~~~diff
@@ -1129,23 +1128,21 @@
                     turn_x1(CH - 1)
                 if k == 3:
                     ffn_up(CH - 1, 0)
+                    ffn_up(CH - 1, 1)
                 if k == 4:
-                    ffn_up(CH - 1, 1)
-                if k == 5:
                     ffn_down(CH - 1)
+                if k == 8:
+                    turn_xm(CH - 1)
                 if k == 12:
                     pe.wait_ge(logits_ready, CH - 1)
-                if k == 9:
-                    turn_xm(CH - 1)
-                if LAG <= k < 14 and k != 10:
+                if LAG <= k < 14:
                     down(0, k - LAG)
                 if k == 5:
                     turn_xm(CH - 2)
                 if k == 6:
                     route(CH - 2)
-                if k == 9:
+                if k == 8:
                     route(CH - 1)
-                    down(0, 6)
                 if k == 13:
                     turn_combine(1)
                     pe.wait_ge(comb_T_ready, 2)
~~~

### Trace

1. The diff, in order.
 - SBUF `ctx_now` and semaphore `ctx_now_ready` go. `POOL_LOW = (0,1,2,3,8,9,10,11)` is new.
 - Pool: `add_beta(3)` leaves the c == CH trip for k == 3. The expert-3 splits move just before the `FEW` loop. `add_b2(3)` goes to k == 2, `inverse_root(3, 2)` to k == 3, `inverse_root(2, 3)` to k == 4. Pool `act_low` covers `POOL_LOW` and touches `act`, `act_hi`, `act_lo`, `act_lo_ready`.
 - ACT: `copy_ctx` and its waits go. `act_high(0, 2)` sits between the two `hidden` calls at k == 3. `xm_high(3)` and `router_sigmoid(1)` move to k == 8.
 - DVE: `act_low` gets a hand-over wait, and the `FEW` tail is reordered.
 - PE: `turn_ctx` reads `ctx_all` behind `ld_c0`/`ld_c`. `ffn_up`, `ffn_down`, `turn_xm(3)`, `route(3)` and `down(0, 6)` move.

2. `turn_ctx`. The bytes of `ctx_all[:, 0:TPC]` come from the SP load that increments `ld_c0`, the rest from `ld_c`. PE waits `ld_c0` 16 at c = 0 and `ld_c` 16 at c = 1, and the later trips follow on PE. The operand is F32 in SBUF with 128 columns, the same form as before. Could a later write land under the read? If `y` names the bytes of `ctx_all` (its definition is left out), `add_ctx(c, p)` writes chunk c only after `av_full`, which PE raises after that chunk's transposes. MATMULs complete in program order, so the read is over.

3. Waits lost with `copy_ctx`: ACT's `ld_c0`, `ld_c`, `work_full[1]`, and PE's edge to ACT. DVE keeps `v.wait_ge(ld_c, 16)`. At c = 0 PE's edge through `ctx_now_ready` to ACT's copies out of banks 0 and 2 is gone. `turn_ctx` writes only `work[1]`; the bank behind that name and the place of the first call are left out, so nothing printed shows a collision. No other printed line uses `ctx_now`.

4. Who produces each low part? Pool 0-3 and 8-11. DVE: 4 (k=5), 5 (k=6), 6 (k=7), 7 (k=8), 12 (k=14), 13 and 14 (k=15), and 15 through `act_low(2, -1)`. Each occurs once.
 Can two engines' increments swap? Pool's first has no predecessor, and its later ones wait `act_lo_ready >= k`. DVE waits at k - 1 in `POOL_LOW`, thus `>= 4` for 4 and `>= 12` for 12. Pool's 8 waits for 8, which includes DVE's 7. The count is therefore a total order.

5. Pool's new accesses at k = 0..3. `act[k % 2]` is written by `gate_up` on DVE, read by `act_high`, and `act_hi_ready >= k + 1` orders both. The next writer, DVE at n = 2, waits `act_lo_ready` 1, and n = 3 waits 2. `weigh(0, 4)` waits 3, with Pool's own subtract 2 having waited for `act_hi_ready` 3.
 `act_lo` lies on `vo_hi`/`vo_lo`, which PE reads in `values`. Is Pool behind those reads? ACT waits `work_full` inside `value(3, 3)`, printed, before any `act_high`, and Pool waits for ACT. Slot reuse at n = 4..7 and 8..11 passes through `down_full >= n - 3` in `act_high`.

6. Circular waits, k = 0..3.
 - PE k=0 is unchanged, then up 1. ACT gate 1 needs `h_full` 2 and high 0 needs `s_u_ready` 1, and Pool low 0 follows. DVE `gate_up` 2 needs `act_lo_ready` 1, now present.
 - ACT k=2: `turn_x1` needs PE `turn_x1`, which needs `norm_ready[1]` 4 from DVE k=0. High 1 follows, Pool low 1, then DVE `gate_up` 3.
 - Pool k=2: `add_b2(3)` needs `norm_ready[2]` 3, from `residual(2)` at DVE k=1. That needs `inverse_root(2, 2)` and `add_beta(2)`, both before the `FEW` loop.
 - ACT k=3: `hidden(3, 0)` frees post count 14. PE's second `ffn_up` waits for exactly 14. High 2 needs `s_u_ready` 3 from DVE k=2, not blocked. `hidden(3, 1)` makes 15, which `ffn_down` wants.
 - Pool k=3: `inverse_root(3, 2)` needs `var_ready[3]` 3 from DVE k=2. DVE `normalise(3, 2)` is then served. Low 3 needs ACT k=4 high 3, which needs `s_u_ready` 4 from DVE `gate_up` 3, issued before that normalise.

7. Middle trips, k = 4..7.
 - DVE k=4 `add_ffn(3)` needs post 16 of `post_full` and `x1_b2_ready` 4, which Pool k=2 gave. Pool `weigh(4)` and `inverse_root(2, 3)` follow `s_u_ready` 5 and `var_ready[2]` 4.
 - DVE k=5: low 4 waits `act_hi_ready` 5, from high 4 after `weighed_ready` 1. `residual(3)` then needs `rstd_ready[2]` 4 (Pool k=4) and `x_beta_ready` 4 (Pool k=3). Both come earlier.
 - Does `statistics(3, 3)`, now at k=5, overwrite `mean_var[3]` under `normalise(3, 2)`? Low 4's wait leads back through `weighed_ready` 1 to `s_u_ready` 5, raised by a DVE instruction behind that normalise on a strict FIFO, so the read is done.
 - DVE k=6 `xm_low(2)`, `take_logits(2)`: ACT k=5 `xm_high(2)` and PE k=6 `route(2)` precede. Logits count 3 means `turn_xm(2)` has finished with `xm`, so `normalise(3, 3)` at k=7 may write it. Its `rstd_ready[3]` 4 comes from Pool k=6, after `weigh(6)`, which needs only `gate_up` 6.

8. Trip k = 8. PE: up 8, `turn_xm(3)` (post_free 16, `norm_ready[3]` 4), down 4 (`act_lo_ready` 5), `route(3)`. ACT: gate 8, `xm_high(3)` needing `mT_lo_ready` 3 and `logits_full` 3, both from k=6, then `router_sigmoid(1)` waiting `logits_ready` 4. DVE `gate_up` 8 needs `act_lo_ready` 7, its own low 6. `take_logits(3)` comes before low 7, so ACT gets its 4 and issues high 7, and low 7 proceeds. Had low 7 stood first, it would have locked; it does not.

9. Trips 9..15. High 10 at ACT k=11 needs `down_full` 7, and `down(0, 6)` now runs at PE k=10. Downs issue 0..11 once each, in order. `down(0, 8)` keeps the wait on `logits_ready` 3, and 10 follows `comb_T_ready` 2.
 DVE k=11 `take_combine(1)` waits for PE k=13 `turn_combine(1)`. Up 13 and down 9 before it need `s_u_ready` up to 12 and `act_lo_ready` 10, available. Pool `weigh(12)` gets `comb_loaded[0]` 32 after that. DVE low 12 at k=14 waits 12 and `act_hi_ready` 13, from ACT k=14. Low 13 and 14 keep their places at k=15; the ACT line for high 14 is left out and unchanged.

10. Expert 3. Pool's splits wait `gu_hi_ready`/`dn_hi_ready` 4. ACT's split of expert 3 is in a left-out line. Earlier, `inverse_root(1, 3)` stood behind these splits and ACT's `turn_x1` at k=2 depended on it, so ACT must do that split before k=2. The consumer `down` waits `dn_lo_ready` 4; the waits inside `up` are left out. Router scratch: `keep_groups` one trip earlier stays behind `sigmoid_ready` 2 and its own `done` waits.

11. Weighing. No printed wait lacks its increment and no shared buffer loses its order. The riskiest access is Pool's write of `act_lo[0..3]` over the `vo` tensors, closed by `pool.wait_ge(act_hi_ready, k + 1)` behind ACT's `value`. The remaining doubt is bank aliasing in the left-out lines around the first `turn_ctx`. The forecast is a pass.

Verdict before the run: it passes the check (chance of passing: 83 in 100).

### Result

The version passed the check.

[Task directions]: Taking the entries above, write out exactly the lines starting with the line containing "5. Pool's new" and going on through the line containing "from DVE k=0.", both included, and nothing else.

[Answer to the exercise]:
5. Pool's new accesses at k = 0..3. `act[k % 2]` is written by `gate_up` on DVE, read by `act_high`, and `act_hi_ready >= k + 1` orders both. The next writer, DVE at n = 2, waits `act_lo_ready` 1, and n = 3 waits 2. `weigh(0, 4)` waits 3, with Pool's own subtract 2 having waited for `act_hi_ready` 3.
 `act_lo` lies on `vo_hi`/`vo_lo`, which PE reads in `values`. Is Pool behind those reads? ACT waits `work_full` inside `value(3, 3)`, printed, before any `act_high`, and Pool waits for ACT. Slot reuse at n = 4..7 and 8..11 passes through `down_full >= n - 3` in `act_high`.

6. Circular waits, k = 0..3.
 - PE k=0 is unchanged, then up 1. ACT gate 1 needs `h_full` 2 and high 0 needs `s_u_ready` 1, and Pool low 0 follows. DVE `gate_up` 2 needs `act_lo_ready` 1, now present.
 - ACT k=2: `turn_x1` needs PE `turn_x1`, which needs `norm_ready[1]` 4 from DVE k=0. High 1 follows, Pool low 1, then DVE `gate_up` 3.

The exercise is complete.